**** DATA TO USE ****

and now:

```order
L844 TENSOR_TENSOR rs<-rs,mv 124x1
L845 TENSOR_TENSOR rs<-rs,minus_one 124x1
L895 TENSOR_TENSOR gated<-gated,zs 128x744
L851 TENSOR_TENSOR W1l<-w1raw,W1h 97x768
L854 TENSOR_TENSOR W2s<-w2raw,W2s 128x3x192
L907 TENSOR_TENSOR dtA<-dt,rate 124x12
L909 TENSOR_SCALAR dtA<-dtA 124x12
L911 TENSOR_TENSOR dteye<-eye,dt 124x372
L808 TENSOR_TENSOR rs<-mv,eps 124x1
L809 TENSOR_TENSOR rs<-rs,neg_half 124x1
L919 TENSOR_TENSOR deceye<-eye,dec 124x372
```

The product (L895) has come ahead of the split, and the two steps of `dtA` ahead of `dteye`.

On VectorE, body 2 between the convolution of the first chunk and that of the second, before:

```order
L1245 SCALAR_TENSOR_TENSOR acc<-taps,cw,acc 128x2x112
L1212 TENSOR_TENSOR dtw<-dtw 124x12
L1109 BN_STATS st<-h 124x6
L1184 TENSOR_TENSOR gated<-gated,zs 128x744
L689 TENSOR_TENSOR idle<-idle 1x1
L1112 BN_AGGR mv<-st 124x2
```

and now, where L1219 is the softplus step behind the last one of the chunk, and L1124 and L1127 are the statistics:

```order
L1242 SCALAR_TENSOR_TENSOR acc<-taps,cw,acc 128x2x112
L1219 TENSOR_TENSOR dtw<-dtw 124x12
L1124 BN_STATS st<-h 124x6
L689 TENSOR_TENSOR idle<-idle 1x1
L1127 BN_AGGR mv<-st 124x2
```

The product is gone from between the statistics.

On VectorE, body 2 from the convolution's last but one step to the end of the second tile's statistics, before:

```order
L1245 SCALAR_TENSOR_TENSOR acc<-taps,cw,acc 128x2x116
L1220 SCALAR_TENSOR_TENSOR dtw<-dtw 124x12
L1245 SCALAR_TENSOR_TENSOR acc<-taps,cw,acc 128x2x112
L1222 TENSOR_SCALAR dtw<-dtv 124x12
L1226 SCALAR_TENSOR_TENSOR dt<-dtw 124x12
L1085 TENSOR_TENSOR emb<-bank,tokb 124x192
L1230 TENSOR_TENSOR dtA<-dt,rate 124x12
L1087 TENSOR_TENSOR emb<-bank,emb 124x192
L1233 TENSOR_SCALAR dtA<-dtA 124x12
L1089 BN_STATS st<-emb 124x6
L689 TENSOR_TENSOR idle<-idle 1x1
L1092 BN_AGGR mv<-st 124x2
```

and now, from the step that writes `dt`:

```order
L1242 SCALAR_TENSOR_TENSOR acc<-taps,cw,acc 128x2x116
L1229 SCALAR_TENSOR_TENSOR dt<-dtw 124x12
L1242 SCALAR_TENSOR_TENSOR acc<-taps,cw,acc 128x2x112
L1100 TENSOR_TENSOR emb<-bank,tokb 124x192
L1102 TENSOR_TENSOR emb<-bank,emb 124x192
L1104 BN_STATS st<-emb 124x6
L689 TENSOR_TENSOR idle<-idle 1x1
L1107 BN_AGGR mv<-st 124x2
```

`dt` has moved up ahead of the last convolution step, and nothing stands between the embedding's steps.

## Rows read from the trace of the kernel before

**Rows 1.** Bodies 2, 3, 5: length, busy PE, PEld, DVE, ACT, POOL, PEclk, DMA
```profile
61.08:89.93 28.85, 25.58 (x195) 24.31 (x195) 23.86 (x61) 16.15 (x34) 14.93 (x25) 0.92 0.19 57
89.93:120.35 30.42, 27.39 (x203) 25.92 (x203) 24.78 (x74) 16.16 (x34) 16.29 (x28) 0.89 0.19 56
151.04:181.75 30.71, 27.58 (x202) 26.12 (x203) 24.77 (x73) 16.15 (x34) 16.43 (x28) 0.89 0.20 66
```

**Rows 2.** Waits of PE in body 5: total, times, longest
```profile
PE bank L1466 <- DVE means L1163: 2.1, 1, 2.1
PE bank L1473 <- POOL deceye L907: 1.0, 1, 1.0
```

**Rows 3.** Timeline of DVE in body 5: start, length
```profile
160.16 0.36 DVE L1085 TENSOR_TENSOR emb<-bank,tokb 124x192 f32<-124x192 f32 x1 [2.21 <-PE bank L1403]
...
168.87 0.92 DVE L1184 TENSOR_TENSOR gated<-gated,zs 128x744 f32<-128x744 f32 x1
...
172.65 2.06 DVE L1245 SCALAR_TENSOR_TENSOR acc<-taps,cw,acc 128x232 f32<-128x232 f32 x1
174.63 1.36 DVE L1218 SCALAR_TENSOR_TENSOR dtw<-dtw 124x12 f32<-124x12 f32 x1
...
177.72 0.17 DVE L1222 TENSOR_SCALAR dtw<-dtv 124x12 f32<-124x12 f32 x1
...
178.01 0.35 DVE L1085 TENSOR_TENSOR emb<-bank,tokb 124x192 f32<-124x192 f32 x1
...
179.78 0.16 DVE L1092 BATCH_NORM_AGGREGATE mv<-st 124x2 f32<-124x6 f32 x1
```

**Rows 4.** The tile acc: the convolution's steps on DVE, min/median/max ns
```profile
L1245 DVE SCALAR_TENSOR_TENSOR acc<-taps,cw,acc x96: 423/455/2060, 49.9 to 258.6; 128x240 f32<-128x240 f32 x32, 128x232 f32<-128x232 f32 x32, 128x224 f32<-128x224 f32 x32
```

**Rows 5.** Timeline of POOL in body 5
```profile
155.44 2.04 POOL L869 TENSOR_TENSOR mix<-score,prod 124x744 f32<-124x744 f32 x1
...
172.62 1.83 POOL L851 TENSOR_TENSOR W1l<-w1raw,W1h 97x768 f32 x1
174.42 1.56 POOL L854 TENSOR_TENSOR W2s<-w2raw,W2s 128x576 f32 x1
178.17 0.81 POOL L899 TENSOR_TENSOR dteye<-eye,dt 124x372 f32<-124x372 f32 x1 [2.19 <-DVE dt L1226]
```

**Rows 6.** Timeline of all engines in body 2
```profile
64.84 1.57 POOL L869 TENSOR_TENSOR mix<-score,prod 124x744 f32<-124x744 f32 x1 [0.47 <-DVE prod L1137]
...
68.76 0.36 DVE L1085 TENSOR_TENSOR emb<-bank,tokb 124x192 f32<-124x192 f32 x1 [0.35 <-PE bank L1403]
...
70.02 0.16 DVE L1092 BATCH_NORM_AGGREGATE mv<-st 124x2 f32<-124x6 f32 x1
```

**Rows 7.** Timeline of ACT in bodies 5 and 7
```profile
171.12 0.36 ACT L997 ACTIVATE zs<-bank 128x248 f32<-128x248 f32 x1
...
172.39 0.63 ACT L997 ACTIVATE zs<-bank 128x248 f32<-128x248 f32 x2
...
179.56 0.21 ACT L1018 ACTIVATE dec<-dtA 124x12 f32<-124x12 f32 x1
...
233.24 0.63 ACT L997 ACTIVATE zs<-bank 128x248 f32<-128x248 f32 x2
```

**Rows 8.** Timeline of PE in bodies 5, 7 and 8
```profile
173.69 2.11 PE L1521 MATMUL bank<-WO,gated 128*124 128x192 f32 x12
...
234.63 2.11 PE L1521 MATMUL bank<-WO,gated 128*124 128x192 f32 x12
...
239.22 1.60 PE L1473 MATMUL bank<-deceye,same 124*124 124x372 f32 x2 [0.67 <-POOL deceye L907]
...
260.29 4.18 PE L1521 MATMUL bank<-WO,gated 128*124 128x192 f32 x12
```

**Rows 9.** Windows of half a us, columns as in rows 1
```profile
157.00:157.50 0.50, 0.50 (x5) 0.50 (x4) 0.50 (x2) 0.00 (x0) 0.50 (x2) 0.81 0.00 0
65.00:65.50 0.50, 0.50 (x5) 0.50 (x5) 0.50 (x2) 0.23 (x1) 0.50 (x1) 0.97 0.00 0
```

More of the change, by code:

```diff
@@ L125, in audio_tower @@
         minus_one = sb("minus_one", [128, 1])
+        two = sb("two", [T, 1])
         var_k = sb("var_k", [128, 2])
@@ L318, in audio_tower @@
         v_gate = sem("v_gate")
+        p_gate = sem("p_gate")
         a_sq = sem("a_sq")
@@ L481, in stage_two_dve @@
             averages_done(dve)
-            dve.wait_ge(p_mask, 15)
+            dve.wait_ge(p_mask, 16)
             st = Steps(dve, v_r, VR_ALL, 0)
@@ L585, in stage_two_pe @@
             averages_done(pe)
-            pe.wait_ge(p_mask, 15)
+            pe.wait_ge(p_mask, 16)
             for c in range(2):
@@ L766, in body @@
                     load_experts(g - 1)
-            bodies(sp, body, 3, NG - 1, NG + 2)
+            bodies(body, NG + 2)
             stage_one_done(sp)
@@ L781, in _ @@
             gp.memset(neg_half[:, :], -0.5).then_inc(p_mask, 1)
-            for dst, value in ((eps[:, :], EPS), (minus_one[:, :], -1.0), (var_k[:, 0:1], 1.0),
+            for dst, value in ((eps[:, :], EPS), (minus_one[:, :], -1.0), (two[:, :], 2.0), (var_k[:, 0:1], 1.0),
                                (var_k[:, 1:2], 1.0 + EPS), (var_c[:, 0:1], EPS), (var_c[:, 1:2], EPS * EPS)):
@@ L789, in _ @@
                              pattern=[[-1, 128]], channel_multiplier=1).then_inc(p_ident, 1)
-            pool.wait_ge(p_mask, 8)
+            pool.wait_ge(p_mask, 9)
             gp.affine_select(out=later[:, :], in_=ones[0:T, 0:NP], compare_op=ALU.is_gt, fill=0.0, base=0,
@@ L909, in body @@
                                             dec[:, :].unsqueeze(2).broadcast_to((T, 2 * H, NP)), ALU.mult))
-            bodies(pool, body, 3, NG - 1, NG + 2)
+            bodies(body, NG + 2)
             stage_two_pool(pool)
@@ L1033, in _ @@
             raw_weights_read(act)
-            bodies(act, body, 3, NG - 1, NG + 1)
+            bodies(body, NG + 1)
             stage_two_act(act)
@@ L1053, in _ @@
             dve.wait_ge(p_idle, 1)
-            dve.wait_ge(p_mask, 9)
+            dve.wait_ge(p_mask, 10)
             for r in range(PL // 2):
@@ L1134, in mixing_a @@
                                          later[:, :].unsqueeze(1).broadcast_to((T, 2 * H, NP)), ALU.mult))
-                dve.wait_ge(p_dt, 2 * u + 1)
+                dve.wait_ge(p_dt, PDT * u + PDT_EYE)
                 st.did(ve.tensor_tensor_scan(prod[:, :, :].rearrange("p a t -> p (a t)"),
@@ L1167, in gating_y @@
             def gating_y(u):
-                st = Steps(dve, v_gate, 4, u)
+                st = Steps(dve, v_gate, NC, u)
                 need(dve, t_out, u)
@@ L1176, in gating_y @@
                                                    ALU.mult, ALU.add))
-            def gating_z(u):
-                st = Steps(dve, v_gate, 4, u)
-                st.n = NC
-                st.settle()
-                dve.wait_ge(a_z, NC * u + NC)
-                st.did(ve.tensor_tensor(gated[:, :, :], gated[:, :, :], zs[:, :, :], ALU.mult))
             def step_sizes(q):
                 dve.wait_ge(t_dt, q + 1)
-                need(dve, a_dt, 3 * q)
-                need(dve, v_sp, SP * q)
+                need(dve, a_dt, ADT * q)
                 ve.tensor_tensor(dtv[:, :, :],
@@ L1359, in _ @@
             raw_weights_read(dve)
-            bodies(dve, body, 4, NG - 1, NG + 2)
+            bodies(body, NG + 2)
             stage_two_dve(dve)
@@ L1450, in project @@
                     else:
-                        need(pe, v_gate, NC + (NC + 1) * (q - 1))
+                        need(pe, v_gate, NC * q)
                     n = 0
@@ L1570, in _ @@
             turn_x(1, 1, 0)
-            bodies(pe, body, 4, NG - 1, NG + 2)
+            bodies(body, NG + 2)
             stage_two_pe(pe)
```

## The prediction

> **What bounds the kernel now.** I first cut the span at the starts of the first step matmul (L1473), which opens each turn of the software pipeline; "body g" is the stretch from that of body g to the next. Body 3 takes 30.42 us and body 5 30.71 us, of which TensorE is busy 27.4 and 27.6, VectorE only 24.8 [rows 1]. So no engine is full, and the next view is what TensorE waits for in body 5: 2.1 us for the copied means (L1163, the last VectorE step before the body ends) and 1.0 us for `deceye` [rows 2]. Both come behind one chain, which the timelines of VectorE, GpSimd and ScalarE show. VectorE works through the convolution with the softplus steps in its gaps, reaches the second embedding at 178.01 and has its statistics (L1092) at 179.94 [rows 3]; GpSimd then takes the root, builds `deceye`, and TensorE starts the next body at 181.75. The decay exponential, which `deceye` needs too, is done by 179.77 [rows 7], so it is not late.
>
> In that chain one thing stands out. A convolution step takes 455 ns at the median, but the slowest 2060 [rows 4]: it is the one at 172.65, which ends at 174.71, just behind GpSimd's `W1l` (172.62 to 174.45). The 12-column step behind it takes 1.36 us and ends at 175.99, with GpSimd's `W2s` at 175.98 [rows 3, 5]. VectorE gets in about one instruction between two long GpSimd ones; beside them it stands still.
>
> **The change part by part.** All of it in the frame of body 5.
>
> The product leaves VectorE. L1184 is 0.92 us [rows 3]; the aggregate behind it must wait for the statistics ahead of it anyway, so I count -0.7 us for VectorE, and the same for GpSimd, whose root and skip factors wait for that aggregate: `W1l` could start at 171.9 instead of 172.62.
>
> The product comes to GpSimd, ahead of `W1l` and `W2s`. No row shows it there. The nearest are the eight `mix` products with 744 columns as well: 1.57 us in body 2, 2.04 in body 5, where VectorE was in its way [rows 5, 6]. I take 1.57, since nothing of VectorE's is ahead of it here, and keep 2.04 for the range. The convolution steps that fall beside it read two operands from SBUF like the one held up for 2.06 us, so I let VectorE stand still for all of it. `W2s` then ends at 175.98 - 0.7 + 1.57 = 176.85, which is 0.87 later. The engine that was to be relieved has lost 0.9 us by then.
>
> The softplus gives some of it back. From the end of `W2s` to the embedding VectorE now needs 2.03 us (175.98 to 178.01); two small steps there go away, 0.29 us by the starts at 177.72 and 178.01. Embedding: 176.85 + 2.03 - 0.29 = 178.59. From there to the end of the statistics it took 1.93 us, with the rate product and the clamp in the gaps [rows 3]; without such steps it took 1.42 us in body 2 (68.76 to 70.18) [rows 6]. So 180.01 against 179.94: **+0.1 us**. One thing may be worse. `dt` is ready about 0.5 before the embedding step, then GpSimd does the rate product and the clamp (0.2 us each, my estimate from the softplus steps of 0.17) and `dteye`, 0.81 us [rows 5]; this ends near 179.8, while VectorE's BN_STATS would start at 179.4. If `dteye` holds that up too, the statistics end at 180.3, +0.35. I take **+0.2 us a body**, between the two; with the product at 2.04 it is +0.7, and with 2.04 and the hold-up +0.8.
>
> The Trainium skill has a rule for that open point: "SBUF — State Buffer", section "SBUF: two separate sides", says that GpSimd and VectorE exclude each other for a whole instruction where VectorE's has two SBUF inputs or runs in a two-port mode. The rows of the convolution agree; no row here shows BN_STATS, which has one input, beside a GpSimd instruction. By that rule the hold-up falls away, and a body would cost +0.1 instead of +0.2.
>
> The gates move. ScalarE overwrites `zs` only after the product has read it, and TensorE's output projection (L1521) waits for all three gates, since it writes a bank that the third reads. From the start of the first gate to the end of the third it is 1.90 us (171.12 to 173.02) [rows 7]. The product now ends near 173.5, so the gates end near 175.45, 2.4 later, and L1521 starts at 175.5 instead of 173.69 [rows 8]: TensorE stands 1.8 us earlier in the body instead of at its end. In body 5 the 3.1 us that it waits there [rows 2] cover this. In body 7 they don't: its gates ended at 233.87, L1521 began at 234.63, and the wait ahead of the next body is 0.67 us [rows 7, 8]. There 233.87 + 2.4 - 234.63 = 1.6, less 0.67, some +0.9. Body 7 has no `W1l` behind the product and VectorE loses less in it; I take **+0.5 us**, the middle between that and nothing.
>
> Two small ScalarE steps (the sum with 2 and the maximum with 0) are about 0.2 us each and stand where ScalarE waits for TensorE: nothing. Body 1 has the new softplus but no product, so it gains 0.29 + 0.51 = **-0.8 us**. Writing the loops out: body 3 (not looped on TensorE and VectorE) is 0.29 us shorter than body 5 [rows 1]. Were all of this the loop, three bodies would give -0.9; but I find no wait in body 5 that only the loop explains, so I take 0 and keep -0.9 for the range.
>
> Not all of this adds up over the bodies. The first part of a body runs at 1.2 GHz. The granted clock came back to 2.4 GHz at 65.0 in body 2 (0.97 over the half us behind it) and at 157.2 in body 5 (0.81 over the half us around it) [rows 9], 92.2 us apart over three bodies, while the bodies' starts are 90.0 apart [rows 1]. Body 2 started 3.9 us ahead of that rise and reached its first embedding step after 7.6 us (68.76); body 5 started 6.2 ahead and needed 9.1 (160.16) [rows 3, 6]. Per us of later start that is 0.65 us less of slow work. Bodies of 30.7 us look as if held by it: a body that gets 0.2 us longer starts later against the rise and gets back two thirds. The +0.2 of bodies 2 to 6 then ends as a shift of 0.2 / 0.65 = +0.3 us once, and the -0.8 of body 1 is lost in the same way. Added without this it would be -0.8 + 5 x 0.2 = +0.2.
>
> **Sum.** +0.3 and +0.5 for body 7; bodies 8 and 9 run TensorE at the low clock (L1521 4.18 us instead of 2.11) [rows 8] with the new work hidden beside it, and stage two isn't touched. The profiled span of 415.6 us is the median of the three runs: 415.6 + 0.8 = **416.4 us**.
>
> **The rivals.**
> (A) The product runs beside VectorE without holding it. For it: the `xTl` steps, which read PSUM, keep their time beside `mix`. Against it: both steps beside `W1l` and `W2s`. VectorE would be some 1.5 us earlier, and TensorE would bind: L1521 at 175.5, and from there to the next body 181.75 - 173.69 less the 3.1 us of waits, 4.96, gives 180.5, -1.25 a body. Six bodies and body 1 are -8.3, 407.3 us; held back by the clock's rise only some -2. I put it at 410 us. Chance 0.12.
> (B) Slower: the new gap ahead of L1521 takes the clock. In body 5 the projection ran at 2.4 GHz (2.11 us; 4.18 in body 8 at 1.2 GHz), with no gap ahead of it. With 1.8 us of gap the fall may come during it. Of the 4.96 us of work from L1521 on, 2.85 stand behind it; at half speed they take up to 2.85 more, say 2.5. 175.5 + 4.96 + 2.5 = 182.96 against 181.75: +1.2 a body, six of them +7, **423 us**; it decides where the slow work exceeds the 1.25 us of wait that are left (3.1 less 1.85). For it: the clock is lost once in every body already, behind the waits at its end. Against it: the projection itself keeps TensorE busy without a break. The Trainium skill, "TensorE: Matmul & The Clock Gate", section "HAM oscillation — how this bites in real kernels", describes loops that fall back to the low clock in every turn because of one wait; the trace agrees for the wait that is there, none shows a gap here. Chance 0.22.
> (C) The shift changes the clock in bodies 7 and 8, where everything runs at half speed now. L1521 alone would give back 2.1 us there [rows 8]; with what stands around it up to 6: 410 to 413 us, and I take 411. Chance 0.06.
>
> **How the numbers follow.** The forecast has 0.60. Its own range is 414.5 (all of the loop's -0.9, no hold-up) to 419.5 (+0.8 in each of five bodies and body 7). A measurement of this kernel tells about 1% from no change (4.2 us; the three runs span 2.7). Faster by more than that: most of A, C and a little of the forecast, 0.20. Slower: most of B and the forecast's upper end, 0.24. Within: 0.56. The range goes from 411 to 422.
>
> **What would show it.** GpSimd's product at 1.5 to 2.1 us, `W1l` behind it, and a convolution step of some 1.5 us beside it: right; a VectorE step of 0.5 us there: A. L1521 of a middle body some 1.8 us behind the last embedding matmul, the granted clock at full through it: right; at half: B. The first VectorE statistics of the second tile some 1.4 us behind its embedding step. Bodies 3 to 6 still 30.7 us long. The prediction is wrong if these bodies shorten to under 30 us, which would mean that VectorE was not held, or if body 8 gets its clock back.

****

**TASK GOAL**
State how many lines of the records contain the string "skill". The number is the whole answer.

**OUTPUT**
2